• REQUIREMENT: Find every line below with the string "left" and pick it out.

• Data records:
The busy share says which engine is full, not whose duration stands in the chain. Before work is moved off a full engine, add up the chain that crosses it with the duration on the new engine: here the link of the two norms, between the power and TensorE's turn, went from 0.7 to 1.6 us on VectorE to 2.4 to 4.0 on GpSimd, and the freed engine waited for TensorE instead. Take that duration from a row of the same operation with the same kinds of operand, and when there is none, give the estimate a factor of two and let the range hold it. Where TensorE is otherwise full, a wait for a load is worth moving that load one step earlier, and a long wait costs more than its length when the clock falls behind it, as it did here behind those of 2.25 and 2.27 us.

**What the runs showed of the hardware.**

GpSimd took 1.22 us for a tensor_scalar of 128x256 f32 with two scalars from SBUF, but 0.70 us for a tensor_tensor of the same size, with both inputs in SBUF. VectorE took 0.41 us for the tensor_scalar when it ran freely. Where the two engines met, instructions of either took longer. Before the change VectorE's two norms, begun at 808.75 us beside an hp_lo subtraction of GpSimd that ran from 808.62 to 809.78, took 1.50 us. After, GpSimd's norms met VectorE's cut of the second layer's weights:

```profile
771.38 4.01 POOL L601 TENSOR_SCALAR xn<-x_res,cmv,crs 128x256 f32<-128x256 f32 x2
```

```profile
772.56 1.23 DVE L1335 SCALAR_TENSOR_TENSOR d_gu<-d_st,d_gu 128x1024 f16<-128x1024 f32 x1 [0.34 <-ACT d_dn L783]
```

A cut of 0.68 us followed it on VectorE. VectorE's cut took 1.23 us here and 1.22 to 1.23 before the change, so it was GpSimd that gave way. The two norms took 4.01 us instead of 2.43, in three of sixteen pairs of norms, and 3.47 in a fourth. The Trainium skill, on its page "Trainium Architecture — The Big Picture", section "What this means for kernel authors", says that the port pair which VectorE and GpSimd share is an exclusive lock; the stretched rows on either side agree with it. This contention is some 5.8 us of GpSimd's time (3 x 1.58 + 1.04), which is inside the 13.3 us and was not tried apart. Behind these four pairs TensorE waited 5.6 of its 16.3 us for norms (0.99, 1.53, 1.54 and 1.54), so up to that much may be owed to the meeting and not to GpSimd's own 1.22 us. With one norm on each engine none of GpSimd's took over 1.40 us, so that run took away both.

==

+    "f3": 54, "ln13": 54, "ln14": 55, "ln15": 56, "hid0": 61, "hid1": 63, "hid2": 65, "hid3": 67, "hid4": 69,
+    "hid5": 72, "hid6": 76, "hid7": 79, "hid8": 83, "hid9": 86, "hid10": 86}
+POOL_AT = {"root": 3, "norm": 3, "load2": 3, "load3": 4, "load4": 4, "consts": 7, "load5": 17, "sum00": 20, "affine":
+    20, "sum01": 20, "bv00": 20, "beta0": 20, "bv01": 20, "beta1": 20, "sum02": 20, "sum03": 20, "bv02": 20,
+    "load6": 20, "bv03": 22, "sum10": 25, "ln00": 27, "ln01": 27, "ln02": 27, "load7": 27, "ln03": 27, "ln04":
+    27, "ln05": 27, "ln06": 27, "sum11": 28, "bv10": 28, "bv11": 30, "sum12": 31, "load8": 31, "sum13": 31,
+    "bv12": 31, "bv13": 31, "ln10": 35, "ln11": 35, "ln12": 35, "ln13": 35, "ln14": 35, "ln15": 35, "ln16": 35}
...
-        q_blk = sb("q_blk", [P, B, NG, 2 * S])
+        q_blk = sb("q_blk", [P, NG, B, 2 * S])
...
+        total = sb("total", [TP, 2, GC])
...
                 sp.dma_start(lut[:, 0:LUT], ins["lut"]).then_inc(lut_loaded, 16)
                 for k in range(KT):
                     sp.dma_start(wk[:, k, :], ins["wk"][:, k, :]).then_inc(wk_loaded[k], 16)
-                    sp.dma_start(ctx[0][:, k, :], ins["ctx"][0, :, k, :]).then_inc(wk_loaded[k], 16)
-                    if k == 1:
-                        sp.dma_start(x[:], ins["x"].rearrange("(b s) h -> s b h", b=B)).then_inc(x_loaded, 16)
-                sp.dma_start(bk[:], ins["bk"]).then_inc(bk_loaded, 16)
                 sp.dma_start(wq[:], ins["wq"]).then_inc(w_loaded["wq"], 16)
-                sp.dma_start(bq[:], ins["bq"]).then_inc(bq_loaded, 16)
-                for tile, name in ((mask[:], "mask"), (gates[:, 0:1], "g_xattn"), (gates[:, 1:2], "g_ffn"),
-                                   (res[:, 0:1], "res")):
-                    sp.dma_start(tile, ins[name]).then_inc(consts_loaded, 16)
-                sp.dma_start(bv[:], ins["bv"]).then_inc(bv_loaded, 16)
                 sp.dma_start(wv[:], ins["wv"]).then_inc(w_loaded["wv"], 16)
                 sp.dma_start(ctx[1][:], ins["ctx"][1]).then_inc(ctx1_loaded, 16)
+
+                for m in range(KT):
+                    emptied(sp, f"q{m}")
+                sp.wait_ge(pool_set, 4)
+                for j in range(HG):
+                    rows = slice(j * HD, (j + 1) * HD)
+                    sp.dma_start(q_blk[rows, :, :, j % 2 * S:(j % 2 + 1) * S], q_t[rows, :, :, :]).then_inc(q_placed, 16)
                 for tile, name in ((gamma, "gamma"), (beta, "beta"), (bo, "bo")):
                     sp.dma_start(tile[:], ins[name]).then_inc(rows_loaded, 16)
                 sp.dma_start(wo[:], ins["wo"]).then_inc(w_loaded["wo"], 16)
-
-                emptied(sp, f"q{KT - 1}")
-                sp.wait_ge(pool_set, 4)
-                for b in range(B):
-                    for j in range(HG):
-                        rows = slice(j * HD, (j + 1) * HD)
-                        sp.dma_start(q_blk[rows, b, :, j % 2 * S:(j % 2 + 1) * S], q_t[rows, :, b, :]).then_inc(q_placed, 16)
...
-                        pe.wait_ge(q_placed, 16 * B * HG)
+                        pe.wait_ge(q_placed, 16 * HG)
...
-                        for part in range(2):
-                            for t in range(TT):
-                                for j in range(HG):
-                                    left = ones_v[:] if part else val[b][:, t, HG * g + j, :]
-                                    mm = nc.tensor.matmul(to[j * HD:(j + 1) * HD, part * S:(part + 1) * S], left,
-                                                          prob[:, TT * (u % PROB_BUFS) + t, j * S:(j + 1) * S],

• OUTPUT OF THE TASK:
-                                    left = ones_v[:] if part else val[b][:, t, HG * g + j, :]
-                                    mm = nc.tensor.matmul(to[j * HD:(j + 1) * HD, part * S:(part + 1) * S], left,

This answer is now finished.